─── MATERIAL SHOWN

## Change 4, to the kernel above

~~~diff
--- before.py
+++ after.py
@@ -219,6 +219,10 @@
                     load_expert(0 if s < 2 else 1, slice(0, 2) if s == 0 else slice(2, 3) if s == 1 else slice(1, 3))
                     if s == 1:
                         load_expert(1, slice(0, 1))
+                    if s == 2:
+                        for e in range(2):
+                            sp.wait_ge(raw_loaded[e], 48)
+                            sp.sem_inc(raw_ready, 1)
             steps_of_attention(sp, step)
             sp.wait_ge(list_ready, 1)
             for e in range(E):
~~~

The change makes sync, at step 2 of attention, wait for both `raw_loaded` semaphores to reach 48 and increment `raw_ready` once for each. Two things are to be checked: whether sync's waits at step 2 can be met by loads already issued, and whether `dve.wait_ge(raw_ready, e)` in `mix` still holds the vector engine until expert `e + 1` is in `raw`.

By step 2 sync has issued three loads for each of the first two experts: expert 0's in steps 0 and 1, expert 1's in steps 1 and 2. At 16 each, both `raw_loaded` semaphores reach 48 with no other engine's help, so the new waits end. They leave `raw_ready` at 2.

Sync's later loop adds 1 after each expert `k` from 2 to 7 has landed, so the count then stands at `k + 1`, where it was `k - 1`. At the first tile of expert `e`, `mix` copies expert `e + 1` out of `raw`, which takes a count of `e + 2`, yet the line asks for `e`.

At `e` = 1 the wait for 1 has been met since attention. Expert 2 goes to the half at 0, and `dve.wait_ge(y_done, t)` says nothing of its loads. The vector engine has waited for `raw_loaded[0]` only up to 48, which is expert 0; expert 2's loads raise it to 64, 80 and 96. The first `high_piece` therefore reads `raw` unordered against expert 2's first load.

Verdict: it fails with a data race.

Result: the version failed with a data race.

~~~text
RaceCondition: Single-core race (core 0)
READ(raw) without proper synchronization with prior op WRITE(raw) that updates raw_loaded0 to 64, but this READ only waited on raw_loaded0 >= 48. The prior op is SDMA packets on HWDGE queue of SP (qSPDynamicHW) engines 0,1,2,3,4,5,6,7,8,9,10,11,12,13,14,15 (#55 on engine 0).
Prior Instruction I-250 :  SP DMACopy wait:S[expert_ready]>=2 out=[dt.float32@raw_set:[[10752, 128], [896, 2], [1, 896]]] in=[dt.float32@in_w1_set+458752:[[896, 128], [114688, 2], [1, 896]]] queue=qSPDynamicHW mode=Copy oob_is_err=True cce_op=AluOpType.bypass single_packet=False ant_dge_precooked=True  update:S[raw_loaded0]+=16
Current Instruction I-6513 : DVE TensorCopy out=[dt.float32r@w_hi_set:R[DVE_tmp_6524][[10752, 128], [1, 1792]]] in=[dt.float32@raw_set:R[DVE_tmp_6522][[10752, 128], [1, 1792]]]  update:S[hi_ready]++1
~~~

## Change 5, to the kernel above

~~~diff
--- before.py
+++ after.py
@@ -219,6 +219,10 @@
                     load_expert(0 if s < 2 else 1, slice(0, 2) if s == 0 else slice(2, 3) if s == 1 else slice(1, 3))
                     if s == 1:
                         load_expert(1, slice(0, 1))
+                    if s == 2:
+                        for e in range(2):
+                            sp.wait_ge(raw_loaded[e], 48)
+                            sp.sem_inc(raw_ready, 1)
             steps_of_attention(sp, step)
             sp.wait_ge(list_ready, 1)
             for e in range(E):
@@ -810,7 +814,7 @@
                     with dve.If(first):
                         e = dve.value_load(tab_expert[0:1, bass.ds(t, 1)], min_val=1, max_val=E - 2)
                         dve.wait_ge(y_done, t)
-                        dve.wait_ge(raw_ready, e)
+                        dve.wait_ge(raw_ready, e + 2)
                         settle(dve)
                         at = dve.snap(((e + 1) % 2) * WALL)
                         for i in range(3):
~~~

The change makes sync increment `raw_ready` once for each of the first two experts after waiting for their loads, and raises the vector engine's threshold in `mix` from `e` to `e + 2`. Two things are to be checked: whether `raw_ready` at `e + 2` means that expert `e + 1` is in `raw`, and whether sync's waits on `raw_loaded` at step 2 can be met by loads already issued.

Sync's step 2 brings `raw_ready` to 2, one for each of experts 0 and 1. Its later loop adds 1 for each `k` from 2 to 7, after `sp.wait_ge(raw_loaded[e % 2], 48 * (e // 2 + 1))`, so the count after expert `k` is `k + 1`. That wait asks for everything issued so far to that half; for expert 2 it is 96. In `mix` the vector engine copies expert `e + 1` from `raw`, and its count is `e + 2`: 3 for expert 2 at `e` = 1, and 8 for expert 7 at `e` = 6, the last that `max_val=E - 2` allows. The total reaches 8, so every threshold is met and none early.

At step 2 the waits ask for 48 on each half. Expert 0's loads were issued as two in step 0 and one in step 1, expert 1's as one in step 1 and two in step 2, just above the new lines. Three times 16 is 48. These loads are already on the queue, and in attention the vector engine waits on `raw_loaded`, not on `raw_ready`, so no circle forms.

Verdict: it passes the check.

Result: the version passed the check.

──────

**WORK ORDER:** Without leaving anything out, transcribe the records above exactly.

**RESPONSE TO THIS TASK:**
## Change 4, to the kernel above

~~~diff
--- before.py
+++ after.py
@@ -219,6 +219,10 @@
                     load_expert(0 if s < 2 else 1, slice(0, 2) if s == 0 else slice(2, 3) if s == 1 else slice(1, 3))
                     if s == 1:
                         load_expert(1, slice(0, 1))
+                    if s == 2:
+                        for e in range(2):
+                            sp.wait_ge(raw_loaded[e], 48)
+                            sp.sem_inc(raw_ready, 1)
             steps_of_attention(sp, step)
             sp.wait_ge(list_ready, 1)
             for e in range(E):
~~~

The change makes sync, at step 2 of attention, wait for both `raw_loaded` semaphores to reach 48 and increment `raw_ready` once for each. Two things are to be checked: whether sync's waits at step 2 can be met by loads already issued, and whether `dve.wait_ge(raw_ready, e)` in `mix` still holds the vector engine until expert `e + 1` is in `raw`.

By step 2 sync has issued three loads for each of the first two experts: expert 0's in steps 0 and 1, expert 1's in steps 1 and 2. At 16 each, both `raw_loaded` semaphores reach 48 with no other engine's help, so the new waits end. They leave `raw_ready` at 2.

Sync's later loop adds 1 after each expert `k` from 2 to 7 has landed, so the count then stands at `k + 1`, where it was `k - 1`. At the first tile of expert `e`, `mix` copies expert `e + 1` out of `raw`, which takes a count of `e + 2`, yet the line asks for `e`.

At `e` = 1 the wait for 1 has been met since attention. Expert 2 goes to the half at 0, and `dve.wait_ge(y_done, t)` says nothing of its loads. The vector engine has waited for `raw_loaded[0]` only up to 48, which is expert 0; expert 2's loads raise it to 64, 80 and 96. The first `high_piece` therefore reads `raw` unordered against expert 2's first load.

Verdict: it fails with a data race.

Result: the version failed with a data race.

~~~text
RaceCondition: Single-core race (core 0)
READ(raw) without proper synchronization with prior op WRITE(raw) that updates raw_loaded0 to 64, but this READ only waited on raw_loaded0 >= 48. The prior op is SDMA packets on HWDGE queue of SP (qSPDynamicHW) engines 0,1,2,3,4,5,6,7,8,9,10,11,12,13,14,15 (#55 on engine 0).
Prior Instruction I-250 :  SP DMACopy wait:S[expert_ready]>=2 out=[dt.float32@raw_set:[[10752, 128], [896, 2], [1, 896]]] in=[dt.float32@in_w1_set+458752:[[896, 128], [114688, 2], [1, 896]]] queue=qSPDynamicHW mode=Copy oob_is_err=True cce_op=AluOpType.bypass single_packet=False ant_dge_precooked=True  update:S[raw_loaded0]+=16
Current Instruction I-6513 : DVE TensorCopy out=[dt.float32r@w_hi_set:R[DVE_tmp_6524][[10752, 128], [1, 1792]]] in=[dt.float32@raw_set:R[DVE_tmp_6522][[10752, 128], [1, 1792]]]  update:S[hi_ready]++1
~~~

## Change 5, to the kernel above

~~~diff
--- before.py
+++ after.py
@@ -219,6 +219,10 @@
                     load_expert(0 if s < 2 else 1, slice(0, 2) if s == 0 else slice(2, 3) if s == 1 else slice(1, 3))
                     if s == 1:
                         load_expert(1, slice(0, 1))
+                    if s == 2:
+                        for e in range(2):
+                            sp.wait_ge(raw_loaded[e], 48)
+                            sp.sem_inc(raw_ready, 1)
             steps_of_attention(sp, step)
             sp.wait_ge(list_ready, 1)
             for e in range(E):
@@ -810,7 +814,7 @@
                     with dve.If(first):
                         e = dve.value_load(tab_expert[0:1, bass.ds(t, 1)], min_val=1, max_val=E - 2)
                         dve.wait_ge(y_done, t)
-                        dve.wait_ge(raw_ready, e)
+                        dve.wait_ge(raw_ready, e + 2)
                         settle(dve)
                         at = dve.snap(((e + 1) % 2) * WALL)
                         for i in range(3):
~~~

The change makes sync increment `raw_ready` once for each of the first two experts after waiting for their loads, and raises the vector engine's threshold in `mix` from `e` to `e + 2`. Two things are to be checked: whether `raw_ready` at `e + 2` means that expert `e + 1` is in `raw`, and whether sync's waits on `raw_loaded` at step 2 can be met by loads already issued.

Sync's step 2 brings `raw_ready` to 2, one for each of experts 0 and 1. Its later loop adds 1 for each `k` from 2 to 7, after `sp.wait_ge(raw_loaded[e % 2], 48 * (e // 2 + 1))`, so the count after expert `k` is `k + 1`. That wait asks for everything issued so far to that half; for expert 2 it is 96. In `mix` the vector engine copies expert `e + 1` from `raw`, and its count is `e + 2`: 3 for expert 2 at `e` = 1, and 8 for expert 7 at `e` = 6, the last that `max_val=E - 2` allows. The total reaches 8, so every threshold is met and none early.

At step 2 the waits ask for 48 on each half. Expert 0's loads were issued as two in step 0 and one in step 1, expert 1's as one in step 1 and two in step 2, just above the new lines. Three times 16 is 48. These loads are already on the queue, and in attention the vector engine waits on `raw_loaded`, not on `raw_ready`, so no circle forms.

Verdict: it passes the check.

Result: the version passed the check.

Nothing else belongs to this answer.